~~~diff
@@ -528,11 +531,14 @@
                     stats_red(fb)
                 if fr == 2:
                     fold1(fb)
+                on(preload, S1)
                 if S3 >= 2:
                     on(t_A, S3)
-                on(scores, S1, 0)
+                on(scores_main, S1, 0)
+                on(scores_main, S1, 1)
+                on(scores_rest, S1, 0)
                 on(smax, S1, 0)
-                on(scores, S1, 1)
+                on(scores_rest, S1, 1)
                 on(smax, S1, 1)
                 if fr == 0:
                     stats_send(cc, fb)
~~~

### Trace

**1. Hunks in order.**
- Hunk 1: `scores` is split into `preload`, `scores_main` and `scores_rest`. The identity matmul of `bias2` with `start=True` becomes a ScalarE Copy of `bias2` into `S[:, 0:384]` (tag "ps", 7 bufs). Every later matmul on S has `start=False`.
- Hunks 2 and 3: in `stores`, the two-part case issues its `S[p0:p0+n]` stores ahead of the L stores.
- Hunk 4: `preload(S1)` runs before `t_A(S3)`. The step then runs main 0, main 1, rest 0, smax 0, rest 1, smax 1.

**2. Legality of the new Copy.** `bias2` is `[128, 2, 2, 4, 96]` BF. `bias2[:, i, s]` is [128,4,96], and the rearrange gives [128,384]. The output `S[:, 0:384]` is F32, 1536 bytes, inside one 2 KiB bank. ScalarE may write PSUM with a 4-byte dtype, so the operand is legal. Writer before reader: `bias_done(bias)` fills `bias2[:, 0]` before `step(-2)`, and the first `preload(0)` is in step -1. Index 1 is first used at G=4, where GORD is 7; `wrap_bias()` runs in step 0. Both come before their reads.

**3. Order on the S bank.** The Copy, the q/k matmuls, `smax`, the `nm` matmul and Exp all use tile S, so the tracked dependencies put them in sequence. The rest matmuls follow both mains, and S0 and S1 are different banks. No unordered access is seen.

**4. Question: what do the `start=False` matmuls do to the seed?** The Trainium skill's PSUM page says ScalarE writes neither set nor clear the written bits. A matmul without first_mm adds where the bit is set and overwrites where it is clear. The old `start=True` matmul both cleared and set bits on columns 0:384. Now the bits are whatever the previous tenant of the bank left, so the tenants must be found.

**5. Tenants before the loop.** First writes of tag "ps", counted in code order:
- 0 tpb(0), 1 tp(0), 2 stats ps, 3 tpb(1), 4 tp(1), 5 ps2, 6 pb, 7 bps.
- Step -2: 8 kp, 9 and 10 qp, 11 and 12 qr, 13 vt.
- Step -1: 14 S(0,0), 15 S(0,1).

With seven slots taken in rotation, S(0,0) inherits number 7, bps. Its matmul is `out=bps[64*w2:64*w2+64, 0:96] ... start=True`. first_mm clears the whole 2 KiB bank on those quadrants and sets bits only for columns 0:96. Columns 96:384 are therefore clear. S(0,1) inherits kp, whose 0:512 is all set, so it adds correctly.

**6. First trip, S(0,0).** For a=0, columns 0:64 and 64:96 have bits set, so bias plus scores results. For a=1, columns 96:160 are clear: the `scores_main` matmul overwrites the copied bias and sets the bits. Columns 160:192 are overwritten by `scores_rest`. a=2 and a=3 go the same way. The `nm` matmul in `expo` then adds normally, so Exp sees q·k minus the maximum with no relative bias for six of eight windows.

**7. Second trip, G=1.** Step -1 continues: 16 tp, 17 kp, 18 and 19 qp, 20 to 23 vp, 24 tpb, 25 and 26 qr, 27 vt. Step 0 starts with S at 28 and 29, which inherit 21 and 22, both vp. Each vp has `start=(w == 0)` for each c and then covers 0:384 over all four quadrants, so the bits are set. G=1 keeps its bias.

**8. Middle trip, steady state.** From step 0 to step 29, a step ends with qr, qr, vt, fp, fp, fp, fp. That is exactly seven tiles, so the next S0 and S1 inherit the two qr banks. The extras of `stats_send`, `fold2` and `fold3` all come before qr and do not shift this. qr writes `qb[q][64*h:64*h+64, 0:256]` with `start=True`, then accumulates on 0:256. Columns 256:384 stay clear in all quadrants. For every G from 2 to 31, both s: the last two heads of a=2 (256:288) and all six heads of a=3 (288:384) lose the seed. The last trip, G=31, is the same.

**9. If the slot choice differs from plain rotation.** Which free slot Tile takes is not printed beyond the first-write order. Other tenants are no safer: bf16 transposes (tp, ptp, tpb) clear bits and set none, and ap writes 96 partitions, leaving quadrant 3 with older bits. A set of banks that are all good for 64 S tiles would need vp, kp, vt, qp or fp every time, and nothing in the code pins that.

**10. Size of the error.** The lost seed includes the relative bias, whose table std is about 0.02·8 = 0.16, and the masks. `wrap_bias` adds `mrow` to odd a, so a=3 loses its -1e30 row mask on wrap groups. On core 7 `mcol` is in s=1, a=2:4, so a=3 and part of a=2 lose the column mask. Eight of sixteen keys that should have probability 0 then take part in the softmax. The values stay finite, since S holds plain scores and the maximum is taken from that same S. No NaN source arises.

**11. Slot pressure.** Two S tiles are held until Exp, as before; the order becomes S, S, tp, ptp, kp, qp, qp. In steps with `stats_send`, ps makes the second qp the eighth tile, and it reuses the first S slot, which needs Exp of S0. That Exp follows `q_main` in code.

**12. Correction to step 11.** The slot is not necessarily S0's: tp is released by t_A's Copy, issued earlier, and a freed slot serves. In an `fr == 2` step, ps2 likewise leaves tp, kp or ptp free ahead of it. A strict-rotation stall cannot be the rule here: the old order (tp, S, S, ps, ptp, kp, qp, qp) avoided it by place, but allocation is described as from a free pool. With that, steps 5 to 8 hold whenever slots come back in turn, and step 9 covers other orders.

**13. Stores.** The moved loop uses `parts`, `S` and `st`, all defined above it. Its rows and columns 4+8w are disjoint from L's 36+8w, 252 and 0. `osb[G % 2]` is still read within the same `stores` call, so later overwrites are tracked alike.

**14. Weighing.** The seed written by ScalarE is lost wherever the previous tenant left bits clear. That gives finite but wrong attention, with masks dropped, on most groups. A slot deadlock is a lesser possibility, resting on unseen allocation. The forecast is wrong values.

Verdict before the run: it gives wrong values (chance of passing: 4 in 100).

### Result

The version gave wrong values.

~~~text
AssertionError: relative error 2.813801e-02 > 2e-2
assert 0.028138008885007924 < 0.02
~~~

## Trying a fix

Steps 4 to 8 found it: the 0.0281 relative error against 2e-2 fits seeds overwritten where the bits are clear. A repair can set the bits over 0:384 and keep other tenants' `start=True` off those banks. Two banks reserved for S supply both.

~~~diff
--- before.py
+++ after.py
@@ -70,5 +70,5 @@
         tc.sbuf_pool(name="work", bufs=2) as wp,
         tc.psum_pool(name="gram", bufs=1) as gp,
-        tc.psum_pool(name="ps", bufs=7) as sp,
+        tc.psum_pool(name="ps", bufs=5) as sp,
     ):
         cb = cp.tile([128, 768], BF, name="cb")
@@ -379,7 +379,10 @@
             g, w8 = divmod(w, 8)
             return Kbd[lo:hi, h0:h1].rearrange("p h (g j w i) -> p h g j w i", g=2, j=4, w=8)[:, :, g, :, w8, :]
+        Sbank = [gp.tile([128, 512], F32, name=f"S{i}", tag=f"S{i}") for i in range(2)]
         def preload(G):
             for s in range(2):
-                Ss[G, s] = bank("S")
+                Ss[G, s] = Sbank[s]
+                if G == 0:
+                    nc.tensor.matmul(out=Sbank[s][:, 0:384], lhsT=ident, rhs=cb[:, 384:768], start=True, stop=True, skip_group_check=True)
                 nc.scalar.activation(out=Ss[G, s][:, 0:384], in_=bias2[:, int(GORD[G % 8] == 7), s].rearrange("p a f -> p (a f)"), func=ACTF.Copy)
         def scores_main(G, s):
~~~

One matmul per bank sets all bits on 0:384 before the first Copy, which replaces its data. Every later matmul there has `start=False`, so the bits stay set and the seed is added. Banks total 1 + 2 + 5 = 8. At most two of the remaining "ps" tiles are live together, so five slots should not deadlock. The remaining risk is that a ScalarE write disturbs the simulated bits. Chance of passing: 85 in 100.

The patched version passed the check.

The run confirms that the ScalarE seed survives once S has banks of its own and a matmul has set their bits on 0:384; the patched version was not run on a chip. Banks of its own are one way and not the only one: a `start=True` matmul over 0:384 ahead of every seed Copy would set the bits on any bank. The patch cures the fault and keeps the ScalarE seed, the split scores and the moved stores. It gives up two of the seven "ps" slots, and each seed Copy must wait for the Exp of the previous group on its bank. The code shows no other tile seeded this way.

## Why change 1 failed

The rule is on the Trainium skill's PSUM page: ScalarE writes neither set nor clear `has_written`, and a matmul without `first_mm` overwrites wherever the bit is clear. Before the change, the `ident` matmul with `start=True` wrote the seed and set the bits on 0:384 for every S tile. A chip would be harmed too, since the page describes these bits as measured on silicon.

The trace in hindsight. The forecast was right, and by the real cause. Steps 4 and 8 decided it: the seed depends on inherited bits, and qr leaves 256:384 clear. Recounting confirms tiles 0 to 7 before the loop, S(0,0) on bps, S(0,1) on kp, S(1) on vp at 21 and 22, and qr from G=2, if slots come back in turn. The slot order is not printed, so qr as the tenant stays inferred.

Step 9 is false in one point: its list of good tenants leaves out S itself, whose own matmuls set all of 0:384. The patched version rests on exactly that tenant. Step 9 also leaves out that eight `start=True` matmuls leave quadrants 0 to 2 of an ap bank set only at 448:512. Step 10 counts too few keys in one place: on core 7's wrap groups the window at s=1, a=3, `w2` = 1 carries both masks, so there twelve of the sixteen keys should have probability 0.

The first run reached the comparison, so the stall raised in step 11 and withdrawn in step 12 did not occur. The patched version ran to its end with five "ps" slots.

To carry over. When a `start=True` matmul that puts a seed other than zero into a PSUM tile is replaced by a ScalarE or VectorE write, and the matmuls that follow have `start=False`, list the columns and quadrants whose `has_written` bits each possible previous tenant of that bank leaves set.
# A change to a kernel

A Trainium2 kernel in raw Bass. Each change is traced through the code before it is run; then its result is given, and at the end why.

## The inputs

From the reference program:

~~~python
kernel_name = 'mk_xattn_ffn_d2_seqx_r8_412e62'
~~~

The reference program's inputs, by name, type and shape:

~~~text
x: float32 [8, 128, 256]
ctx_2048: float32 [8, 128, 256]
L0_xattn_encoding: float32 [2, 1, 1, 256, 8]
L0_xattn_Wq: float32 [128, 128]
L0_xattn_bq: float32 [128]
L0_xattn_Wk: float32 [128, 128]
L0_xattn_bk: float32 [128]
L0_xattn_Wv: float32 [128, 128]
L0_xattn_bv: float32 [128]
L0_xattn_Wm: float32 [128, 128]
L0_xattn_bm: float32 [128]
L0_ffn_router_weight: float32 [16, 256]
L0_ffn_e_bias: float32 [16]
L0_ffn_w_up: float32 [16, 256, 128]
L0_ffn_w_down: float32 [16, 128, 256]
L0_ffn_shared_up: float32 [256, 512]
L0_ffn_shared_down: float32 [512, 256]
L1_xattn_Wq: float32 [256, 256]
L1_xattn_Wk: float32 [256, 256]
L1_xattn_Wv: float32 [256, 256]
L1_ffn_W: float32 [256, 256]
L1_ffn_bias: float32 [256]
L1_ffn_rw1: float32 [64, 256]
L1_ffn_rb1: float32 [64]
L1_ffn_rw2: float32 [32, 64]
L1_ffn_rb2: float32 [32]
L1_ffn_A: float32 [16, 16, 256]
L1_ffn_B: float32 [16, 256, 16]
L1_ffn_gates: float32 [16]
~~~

☆ ☆ ☆ ☆ ☆ ☆ ☆

* [ABOUT THIS EXERCISE]
All lines in the listing above from the line containing "The version gave wrong values." to the line containing "assert 0.028138008885007924 < 0.02", inclusive, should be retyped exactly; no other lines should appear.

* [ANSWER]
The version gave wrong values.

~~~text
AssertionError: relative error 2.813801e-02 > 2e-2
assert 0.028138008885007924 < 0.02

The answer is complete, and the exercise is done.